Two men in nice shirts and slacks came in, one with a computer. “What are you riding?”
“A bicycle.”
“What kind? We ride too?”
I chatted with them a bit, Matt and Jeff (or was it Mark?). They work in the pharmaceutical industry and ride and compete in triathlons. I appreciated encountering some bike-friendly folk in West Virginia. Mostly I felt like everyone was looking at me weird.
“You’re brave to be out by yourself.”
“I suppose. It feels pretty normal to me.”
I stopped at a gas station to look at some maps. I was headed the right direction. Pikeville was definitely on the way. All good. Thirty miles to go from Williamson. As soon as I turned onto the highway, I crossed the Kentucky State Line sign. I was so surprised by it that I simply passed it. “I’ll find another one.”
Even though the mountains had been cut down and the valleys spanned with bridges, I had some good climbs in those thirty miles. I came upon a sign to Pikeville, 15 miles. I continued. Up, down, up, down, up, down. Another mileage sign ahead. “Surely I must be in the single digits by now.” I got closer, and it looked like double digits when I was hoping for 9 or 8 miles. “15 miles! Wait a minute. Well, fine. 15 still isn’t that far.” Up, down, up, down, watch out for the debris.” The mile posts were going steadily down. It looked like I had a major climb and descent every mile. Fatigue was setting in along with heat and road weariness. I’m not sure I can do 15 more of these.
Pikeville 8 miles.
“Ok, we’re on our way.”
I passed another sign. Pikeville 7 miles. “What? Ok, fine, 7 miles.”
Up, down.
Pikeville exit, 1 mile.
“Yeah, I made it! I knew there was something screwy out there.”

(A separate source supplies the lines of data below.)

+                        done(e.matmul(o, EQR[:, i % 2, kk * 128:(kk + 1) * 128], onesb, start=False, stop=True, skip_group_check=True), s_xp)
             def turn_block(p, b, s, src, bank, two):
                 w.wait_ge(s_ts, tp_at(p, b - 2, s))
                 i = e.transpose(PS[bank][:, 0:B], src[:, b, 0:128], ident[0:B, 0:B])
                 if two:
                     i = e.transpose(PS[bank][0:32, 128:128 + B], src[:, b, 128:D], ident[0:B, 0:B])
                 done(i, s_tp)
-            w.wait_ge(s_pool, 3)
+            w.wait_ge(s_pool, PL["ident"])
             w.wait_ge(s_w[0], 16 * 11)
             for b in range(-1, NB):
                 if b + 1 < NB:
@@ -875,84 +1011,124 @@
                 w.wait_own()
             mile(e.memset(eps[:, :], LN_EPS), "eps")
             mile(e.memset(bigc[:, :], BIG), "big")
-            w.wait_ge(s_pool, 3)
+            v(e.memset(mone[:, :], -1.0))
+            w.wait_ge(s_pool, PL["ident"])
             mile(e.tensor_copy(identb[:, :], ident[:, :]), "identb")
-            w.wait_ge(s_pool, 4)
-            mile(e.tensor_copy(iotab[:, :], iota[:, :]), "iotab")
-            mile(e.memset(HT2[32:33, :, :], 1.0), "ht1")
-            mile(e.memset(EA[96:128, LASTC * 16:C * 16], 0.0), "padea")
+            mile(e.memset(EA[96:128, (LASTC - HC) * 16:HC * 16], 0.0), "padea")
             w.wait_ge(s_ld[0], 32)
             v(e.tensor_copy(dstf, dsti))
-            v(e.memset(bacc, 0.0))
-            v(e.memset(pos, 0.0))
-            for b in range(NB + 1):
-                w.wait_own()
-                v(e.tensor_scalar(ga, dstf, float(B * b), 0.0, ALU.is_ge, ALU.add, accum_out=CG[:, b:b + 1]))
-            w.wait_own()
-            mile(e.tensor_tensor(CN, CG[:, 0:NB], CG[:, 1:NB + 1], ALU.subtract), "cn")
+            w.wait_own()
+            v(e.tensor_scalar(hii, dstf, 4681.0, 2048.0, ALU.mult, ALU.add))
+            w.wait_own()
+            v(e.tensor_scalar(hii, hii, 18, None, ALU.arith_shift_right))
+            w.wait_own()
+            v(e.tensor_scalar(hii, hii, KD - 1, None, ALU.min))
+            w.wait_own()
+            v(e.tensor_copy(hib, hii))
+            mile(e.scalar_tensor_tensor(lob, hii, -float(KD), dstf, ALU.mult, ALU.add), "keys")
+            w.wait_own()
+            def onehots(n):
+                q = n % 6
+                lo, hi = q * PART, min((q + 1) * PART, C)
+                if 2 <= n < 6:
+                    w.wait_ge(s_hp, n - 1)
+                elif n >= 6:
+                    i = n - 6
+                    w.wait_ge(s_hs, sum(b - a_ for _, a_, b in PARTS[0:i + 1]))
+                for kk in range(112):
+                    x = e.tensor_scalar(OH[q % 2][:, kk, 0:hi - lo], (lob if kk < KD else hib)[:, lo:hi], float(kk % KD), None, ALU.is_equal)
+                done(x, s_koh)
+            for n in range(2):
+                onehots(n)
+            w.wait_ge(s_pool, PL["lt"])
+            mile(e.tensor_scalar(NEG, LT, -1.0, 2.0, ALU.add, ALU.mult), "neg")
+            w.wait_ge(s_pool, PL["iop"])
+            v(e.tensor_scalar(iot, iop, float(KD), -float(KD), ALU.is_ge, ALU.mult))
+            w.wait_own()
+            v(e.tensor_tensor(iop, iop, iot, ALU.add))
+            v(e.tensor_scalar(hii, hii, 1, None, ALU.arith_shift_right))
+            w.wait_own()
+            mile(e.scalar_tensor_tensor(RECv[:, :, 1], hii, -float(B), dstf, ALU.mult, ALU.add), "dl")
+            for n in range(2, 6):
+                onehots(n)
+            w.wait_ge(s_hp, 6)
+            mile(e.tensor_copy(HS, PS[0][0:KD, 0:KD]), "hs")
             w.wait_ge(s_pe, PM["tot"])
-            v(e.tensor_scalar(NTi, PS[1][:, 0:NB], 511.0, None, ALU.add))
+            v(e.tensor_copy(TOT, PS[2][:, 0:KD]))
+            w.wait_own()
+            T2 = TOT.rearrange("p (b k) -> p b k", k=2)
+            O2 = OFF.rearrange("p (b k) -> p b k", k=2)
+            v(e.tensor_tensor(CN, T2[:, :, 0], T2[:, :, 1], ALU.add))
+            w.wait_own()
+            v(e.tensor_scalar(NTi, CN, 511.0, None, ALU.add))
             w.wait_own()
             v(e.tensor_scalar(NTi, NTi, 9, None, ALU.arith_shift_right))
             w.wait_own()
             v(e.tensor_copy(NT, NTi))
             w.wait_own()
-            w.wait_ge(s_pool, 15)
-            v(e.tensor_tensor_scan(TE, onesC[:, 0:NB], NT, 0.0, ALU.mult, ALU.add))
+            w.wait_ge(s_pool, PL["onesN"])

I couldn’t wait to get off the freeway. Town did not come into view easily though, and I asked directions from someone parked at a bank – a nice man who’s front teeth were rotted off at the gums. He directed me to downtown Pikeville where I came square into the visitor’s center, Pikeville College, the expo center, central park, and post office. I couldn’t find the lodging though. I called a place that sounded reasonable and got directions I couldn’t follow. I ended up back on Google to figure out how to get to the motel. And, I ended up back on the freeway. No way around it, my motel is on the freeway.